PROBLEM DETAILS
Search the records for the string "EXCHANGES" and return each line that has it.

___ RECORDS TO USE

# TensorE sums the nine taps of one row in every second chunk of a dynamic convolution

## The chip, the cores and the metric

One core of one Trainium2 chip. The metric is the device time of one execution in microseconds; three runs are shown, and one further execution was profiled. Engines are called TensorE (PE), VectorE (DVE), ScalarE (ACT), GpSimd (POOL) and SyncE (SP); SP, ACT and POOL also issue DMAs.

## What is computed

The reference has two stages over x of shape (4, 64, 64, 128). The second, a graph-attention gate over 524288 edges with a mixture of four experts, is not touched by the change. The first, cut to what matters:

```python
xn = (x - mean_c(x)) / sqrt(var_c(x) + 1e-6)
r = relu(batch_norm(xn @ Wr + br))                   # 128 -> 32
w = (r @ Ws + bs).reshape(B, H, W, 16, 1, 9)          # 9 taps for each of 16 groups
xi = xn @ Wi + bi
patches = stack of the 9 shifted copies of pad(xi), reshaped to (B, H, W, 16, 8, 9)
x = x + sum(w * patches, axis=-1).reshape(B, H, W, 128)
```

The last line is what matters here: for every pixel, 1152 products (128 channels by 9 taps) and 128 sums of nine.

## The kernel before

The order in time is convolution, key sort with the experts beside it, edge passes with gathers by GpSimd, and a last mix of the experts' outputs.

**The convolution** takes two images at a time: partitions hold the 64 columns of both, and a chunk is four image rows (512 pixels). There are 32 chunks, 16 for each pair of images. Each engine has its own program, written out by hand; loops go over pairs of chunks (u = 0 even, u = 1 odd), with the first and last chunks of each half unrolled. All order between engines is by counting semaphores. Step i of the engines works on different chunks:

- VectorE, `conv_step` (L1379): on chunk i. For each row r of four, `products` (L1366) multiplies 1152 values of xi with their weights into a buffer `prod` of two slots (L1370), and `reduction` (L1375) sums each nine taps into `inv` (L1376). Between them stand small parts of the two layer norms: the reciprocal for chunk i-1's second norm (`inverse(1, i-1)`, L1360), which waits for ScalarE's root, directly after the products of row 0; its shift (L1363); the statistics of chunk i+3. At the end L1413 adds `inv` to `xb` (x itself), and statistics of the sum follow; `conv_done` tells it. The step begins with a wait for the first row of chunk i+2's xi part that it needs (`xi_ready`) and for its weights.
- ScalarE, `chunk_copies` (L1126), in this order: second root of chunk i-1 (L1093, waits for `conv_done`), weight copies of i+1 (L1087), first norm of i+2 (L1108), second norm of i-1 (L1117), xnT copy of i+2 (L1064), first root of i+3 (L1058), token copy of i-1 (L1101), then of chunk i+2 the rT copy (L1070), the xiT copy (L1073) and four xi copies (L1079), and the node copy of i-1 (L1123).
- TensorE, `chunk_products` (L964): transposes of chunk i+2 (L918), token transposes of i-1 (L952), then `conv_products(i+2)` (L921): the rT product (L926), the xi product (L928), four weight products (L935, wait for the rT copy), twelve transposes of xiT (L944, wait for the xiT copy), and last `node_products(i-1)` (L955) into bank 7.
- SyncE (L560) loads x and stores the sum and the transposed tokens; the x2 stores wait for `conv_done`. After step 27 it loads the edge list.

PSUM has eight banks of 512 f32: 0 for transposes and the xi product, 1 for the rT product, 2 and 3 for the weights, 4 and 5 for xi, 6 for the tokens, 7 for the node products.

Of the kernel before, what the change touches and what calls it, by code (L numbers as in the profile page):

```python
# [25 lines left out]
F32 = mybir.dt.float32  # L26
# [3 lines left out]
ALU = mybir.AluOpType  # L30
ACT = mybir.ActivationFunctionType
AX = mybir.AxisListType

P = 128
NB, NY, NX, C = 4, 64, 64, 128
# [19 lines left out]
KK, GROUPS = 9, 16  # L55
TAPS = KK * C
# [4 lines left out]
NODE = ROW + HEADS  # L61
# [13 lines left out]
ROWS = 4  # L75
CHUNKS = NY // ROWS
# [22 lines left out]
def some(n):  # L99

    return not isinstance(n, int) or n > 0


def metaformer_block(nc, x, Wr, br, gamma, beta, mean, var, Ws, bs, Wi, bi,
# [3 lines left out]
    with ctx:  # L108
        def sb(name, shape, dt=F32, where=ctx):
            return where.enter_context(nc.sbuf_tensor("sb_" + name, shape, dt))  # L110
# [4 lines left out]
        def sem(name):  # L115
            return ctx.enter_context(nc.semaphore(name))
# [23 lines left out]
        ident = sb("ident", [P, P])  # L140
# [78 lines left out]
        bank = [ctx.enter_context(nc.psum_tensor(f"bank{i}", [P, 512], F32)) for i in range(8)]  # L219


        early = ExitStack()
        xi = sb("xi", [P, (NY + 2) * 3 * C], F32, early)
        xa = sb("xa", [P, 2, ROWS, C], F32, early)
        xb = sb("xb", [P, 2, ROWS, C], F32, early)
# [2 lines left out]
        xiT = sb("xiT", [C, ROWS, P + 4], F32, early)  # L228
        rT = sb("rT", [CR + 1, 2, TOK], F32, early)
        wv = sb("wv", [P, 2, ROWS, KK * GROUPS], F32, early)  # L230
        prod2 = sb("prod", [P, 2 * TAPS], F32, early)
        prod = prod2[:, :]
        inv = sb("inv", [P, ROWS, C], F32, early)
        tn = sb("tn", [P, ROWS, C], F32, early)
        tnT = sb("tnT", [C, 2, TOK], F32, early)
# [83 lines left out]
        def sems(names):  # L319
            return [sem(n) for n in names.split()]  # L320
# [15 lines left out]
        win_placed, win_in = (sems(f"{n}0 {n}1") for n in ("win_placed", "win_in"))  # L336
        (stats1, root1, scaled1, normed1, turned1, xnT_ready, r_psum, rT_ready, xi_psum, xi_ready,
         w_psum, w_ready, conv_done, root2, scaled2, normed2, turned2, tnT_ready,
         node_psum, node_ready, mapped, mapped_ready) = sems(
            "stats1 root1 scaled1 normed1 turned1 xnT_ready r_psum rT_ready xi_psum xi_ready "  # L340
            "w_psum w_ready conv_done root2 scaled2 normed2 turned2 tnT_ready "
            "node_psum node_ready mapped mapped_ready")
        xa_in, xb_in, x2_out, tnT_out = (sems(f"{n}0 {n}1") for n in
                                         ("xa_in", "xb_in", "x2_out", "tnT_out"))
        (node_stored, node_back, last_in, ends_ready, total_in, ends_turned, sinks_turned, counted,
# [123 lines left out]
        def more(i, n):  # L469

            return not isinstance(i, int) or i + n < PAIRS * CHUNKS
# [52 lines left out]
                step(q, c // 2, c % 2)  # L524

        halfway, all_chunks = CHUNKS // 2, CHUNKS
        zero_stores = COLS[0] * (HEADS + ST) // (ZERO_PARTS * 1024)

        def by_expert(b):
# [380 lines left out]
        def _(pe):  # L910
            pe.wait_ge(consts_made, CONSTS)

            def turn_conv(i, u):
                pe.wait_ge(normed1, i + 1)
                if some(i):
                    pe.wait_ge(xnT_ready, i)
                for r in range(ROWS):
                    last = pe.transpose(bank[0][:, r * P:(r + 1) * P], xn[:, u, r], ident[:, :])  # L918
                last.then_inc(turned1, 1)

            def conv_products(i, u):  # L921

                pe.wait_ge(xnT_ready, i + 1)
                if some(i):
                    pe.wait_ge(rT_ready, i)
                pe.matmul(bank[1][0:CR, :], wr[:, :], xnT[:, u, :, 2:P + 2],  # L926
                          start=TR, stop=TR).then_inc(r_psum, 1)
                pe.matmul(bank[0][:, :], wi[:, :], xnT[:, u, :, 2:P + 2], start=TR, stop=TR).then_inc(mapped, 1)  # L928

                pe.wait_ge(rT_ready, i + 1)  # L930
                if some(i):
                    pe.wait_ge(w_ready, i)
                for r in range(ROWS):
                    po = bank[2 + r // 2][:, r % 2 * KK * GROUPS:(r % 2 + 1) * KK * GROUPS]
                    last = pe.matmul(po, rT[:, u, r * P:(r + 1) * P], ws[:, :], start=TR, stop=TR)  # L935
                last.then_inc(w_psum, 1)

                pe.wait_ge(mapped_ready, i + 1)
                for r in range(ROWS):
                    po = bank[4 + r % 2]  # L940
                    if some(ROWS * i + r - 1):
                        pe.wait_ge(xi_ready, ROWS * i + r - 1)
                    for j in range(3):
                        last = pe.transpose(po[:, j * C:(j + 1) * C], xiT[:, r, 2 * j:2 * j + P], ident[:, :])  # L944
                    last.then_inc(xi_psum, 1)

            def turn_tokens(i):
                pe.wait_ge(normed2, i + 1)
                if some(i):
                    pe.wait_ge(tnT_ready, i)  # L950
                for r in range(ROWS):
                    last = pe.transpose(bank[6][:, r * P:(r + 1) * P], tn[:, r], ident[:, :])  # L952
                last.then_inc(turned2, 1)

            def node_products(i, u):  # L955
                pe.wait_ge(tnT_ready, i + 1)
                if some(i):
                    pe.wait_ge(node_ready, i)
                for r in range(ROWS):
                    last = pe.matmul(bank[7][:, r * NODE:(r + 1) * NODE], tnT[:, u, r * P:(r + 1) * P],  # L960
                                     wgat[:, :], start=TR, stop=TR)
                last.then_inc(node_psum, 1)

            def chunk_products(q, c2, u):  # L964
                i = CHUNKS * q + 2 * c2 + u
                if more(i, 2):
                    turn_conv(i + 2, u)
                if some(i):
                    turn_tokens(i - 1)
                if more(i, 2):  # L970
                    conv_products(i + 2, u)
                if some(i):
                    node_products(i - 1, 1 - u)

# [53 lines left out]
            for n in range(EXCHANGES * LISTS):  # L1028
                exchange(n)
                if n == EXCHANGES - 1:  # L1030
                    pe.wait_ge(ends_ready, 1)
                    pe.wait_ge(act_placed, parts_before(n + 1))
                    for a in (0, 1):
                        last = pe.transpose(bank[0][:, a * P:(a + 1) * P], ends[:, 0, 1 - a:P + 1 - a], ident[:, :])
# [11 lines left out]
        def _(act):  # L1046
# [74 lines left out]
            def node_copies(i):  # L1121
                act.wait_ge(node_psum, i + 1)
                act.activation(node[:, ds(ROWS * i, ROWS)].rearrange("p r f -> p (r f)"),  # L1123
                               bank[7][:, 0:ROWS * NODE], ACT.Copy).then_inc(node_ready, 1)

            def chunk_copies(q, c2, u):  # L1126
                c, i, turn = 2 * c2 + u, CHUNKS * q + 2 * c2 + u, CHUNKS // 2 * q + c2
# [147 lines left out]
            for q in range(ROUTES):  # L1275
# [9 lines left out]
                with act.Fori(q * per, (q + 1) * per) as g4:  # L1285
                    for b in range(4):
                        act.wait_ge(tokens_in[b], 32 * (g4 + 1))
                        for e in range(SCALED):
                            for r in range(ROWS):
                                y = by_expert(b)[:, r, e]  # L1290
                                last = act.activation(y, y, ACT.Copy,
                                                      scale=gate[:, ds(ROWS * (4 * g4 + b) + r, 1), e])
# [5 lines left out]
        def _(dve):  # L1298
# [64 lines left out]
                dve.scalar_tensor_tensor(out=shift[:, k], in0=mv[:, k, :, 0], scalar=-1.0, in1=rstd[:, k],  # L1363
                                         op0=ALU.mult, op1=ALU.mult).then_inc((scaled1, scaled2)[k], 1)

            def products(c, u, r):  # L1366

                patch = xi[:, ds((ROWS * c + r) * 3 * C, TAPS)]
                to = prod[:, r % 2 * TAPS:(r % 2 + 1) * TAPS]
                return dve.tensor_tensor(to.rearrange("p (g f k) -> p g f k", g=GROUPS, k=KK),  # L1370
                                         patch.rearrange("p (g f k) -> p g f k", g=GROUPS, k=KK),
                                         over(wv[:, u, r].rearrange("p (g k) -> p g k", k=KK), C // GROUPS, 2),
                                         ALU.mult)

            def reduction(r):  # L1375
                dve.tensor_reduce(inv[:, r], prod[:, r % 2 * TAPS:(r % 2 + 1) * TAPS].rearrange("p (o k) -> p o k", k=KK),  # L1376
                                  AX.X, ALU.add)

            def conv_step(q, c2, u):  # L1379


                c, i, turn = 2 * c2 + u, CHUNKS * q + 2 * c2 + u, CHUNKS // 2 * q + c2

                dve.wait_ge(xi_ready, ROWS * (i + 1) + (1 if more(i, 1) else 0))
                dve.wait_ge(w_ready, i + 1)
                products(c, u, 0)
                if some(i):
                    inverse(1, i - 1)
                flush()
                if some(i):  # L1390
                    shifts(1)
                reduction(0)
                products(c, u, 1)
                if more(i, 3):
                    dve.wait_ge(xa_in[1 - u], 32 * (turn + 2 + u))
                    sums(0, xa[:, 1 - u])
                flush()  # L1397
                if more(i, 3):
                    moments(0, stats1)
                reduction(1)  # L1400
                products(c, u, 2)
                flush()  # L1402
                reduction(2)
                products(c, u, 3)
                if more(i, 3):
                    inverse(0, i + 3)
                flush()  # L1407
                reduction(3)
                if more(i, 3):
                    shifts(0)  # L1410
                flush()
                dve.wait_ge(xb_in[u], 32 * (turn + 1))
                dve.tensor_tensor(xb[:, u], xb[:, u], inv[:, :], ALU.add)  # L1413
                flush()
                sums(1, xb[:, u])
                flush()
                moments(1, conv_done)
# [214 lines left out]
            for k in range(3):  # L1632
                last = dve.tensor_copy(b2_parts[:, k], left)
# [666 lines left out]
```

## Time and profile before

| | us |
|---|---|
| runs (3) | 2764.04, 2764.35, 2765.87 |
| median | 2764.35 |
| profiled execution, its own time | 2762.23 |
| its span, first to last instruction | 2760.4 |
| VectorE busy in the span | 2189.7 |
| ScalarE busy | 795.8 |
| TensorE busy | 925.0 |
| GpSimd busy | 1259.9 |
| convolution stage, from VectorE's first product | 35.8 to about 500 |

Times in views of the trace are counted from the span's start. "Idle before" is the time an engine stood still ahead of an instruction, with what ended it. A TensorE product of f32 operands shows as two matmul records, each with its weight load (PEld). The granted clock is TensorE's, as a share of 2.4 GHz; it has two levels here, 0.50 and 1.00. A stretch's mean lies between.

______

ANSWER FOR THIS EXERCISE
            for n in range(EXCHANGES * LISTS):  # L1028
                if n == EXCHANGES - 1:  # L1030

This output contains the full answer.